[Schema] Should the risk_data_type field be an array?

GFDRR / rdl-standard

The Risk Data Library Standard (RDLS) is an open data standard to make it easier to work with disaster and climate risk data. It provides a common description of the data used and produced in risk assessments, including hazard, exposure, vulnerability, and modelled loss, or impact, data.

https://docs.riskdatalibrary.org/

Creative Commons Attribution Share Alike 4.0 International

13 stars 1 forks source link

[Schema] Should the risk_data_type field be an array? #176

Closed duncandewhurst closed 12 months ago

duncandewhurst commented 1 year ago

@stufraser1 @matamadio, elsewhere I think we've established that a risk dataset can cover more than one type of risk data (hazard, exposure, vulnerability, loss). However, the top-level risk_data_type field is a string so it can only take one value from the risk_data_type codelist. Should we change the field's type to be an array so that it can take multiple values, e.g. hazard and exposure?

matamadio commented 1 year ago

I think the idea was to split datasets by risk data type, hence just one type per dataset.

duncandewhurst commented 1 year ago

Hmm, from the discussion about the spreadsheet template, my understanding was that we wanted to support datasets covering multiple types of risk data.

The change (if needed) is straightforward so we can wait for @stufraser1 to return from leave to get his input.

johcarter commented 1 year ago

It was also my understanding that you could have one or more risk data types in one package.

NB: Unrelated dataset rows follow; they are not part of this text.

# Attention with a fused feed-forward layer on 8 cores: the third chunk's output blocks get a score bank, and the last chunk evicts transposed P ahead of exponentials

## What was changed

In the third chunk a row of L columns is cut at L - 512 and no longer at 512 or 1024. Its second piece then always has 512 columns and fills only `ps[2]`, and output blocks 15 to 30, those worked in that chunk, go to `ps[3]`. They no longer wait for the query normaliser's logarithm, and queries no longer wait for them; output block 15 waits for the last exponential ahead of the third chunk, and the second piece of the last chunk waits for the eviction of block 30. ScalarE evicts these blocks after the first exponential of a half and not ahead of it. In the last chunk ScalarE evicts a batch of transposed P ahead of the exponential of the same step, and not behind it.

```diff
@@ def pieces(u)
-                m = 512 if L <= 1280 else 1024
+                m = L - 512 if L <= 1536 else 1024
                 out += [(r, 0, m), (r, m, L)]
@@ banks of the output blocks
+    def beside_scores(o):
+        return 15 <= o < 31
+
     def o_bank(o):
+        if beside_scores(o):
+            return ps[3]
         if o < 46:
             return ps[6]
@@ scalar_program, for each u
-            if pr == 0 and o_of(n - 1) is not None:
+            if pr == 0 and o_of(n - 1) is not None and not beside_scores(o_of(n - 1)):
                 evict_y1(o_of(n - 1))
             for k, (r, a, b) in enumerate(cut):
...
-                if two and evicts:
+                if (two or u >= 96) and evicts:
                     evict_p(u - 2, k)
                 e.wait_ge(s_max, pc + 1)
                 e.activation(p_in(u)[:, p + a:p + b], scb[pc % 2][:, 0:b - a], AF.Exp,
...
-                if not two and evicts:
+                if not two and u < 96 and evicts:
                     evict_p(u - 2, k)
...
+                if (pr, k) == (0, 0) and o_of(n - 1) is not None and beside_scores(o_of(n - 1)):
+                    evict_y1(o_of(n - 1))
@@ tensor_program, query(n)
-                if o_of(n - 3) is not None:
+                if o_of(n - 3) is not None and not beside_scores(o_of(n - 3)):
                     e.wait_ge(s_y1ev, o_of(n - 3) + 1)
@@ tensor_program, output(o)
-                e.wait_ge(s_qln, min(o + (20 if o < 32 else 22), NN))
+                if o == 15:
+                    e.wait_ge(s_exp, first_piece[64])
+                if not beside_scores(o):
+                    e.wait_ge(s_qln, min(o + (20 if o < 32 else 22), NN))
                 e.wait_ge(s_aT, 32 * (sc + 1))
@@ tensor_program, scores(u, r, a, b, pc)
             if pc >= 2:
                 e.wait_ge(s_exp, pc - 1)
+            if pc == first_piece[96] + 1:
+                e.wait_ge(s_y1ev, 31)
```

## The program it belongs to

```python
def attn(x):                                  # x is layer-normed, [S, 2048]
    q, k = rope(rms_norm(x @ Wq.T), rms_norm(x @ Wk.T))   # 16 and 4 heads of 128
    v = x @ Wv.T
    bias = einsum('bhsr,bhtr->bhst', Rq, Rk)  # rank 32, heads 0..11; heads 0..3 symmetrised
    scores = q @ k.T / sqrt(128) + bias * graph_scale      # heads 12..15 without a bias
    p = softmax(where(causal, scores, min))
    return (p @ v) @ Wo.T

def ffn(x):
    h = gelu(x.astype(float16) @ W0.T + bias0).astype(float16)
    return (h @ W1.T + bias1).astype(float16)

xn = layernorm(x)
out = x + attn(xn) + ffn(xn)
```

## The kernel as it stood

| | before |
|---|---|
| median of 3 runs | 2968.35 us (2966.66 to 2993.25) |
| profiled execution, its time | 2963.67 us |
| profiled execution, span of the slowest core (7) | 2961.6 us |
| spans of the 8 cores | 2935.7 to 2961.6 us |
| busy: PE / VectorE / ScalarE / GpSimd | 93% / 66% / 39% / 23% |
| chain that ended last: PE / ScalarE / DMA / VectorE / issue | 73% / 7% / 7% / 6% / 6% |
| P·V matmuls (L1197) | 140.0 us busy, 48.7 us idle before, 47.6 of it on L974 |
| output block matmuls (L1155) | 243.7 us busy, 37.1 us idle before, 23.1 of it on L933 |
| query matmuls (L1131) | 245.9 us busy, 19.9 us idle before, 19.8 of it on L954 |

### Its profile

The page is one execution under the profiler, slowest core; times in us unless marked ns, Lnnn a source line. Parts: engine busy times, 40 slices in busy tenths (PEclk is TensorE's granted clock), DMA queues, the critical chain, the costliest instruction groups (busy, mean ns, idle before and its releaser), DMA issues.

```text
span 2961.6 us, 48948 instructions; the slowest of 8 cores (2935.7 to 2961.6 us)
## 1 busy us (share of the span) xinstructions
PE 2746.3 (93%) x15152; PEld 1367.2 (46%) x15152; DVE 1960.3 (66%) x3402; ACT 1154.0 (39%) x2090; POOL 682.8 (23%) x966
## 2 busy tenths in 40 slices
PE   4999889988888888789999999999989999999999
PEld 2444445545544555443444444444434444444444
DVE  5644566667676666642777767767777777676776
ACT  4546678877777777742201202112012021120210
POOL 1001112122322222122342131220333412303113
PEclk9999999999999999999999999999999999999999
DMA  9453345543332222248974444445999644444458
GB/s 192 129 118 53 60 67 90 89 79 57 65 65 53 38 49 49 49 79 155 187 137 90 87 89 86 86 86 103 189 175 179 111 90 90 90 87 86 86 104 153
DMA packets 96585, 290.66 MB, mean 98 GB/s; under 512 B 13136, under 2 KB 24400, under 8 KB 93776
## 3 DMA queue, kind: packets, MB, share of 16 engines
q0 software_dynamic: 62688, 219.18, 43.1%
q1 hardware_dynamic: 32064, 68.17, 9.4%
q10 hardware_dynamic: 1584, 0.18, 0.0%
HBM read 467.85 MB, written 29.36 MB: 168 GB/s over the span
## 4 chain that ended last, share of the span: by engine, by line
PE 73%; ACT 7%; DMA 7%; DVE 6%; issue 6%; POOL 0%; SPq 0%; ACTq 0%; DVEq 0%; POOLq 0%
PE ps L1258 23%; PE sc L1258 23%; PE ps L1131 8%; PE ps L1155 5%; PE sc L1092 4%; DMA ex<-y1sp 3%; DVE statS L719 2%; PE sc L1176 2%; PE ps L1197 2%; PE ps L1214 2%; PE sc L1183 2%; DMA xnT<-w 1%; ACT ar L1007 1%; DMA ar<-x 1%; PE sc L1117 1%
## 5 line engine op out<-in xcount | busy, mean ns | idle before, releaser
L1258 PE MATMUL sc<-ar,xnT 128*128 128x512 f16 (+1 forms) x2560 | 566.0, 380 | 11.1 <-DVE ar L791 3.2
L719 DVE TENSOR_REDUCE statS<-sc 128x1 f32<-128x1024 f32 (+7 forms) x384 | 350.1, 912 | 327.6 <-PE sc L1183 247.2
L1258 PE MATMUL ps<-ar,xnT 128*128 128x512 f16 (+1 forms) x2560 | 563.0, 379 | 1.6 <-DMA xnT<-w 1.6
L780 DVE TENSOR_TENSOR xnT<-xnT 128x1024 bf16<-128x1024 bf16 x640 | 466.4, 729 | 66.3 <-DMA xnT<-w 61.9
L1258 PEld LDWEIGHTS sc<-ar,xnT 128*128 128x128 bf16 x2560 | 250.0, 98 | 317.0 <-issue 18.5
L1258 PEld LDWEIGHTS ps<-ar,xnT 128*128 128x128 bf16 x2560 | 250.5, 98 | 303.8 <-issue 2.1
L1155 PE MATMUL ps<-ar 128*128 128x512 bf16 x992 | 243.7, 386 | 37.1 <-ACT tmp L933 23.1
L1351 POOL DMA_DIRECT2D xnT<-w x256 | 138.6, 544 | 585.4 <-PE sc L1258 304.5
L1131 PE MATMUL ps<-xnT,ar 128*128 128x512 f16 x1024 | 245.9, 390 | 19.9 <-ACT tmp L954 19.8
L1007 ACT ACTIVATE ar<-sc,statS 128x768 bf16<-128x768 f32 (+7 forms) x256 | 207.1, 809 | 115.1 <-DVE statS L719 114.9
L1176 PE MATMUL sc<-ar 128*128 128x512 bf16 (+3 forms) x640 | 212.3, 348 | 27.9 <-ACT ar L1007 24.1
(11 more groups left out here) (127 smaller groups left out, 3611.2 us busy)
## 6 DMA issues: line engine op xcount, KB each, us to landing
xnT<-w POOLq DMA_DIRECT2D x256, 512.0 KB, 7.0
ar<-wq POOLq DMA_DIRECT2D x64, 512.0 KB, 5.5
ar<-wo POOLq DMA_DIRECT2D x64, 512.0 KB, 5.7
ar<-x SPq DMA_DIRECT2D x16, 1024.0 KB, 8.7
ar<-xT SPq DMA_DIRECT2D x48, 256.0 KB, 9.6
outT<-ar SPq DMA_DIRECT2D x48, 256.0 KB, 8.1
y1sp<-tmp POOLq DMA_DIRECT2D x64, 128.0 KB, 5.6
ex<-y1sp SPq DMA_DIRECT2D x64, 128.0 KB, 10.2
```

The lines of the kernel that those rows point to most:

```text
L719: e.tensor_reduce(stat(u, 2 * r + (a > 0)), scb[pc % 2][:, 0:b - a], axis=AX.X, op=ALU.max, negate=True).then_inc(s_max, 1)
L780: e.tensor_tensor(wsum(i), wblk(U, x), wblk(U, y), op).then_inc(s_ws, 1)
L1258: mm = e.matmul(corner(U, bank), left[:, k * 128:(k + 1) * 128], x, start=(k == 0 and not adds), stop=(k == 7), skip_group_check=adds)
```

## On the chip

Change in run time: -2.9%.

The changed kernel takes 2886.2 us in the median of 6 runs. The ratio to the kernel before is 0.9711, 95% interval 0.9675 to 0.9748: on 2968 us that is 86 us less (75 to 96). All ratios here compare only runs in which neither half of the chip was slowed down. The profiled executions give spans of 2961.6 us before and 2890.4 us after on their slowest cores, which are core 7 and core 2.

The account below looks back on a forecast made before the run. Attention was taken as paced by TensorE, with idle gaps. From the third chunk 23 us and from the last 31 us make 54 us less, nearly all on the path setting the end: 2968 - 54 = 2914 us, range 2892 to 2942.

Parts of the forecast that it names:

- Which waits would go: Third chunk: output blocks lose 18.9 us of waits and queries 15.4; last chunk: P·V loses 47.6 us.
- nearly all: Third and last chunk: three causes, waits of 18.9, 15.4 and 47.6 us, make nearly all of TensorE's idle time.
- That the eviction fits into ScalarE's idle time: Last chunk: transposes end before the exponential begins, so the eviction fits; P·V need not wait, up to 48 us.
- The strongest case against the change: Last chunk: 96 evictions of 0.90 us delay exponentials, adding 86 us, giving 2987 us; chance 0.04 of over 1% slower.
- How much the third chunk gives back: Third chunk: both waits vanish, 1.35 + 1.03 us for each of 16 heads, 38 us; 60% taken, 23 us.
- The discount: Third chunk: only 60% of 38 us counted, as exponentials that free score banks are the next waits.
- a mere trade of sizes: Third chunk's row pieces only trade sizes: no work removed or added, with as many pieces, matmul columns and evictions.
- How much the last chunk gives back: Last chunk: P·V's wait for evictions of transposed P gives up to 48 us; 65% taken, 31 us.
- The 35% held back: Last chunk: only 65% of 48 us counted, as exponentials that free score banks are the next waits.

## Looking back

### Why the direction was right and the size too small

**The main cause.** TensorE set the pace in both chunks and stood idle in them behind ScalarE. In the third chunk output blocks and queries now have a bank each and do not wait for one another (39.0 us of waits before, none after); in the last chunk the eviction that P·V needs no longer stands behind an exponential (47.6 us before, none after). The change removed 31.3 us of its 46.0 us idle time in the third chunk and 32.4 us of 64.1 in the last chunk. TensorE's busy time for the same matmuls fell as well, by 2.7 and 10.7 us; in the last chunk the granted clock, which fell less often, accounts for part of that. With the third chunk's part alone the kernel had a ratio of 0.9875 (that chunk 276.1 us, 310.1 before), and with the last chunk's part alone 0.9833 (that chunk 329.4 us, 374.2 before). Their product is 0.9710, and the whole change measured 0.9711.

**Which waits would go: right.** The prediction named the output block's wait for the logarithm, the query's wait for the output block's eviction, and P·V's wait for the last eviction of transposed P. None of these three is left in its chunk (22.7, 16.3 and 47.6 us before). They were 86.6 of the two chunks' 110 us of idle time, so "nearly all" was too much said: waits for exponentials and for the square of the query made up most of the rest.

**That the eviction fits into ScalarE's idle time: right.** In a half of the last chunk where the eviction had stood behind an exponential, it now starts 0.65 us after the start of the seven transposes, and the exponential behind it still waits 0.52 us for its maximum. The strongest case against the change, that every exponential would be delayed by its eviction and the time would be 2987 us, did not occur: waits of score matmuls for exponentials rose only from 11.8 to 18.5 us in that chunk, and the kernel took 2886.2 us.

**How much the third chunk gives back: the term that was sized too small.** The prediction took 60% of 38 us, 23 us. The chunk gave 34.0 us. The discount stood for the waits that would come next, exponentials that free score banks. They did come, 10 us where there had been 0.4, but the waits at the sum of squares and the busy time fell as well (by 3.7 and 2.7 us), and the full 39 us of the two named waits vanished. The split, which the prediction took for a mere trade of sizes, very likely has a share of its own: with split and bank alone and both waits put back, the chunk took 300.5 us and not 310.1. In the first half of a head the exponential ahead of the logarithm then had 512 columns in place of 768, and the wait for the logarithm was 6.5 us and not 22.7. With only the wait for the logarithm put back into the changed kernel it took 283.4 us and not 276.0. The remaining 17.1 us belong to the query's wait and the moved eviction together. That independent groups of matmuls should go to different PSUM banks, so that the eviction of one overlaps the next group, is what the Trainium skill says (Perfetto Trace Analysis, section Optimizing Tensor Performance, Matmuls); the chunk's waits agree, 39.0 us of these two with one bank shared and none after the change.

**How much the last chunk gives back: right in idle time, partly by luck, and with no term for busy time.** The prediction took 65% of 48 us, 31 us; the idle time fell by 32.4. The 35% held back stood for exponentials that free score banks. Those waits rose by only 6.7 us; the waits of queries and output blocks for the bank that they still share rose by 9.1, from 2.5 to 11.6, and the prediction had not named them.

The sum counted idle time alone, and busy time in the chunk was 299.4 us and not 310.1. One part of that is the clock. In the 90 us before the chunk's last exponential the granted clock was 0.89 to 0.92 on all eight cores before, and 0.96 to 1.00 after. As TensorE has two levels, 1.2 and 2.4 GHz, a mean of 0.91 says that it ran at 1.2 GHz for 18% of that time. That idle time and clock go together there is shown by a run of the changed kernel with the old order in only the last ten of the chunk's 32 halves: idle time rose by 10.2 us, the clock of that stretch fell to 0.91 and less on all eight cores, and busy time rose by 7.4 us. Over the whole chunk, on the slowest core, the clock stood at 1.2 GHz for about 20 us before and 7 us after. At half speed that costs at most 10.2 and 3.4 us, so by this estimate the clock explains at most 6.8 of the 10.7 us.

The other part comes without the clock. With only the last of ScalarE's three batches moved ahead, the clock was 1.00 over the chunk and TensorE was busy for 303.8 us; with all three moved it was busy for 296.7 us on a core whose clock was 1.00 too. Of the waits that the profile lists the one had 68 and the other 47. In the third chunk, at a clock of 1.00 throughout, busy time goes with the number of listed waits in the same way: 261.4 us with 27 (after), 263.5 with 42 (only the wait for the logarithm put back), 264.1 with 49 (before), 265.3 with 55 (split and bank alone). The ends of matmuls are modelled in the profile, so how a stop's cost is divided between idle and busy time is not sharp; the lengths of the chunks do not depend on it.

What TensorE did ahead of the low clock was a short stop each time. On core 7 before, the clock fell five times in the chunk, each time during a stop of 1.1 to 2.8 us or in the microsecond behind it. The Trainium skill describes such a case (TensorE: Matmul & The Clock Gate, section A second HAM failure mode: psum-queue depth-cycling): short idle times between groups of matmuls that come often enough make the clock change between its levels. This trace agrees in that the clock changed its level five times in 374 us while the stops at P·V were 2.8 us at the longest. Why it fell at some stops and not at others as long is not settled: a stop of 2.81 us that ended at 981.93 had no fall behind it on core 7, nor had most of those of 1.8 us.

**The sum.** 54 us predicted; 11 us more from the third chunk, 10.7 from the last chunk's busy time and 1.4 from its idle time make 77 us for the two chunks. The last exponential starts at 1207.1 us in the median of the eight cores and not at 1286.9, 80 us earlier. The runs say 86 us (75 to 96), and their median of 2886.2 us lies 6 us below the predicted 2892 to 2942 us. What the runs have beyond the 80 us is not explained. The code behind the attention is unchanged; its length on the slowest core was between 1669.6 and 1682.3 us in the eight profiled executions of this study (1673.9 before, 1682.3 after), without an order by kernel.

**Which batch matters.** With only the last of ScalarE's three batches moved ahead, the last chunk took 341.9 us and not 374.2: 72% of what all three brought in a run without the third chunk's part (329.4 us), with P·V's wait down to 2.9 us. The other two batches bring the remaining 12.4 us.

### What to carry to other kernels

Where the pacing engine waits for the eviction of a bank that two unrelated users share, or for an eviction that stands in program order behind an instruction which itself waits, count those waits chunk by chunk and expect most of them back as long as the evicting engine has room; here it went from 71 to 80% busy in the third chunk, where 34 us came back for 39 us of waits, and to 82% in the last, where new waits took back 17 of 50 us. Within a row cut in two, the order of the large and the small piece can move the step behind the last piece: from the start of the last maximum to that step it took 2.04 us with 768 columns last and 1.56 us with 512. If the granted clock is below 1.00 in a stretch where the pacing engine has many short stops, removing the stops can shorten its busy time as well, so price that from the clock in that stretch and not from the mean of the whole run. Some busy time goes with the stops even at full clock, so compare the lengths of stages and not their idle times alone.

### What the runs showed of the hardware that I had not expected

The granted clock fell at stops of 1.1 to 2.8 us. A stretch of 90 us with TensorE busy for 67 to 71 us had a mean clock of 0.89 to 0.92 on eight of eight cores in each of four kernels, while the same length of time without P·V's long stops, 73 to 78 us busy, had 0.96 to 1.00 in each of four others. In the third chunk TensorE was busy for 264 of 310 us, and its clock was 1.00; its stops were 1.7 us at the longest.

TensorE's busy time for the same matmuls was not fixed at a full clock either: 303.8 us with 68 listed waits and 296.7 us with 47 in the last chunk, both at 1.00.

Certainly for a catastrophe model, you would have both hazard and vulnerability together under one dataset, and possibly also some exposure data for testing the model. If risk_data_type is not an array, the dataset info has to be repeated for each risk data type. It would seem more flexible to allow risk_data_type to be an array, as you can still separate the datasets by risk_data_type if you wished.

matamadio commented 1 year ago

Noted. Nothing should hold the user to choose wether or not to include multiple components when they share the exact same common metadata. However, when there are differences e.g. year, spatial extent, etc., then multiple dataset should be preferred.

stufraser1 commented 1 year ago

We would like one or more risk data types in one package, which was a core aim of the standard - to provide more-connected data packages so risk_data_type should be an array. Moving to agreed.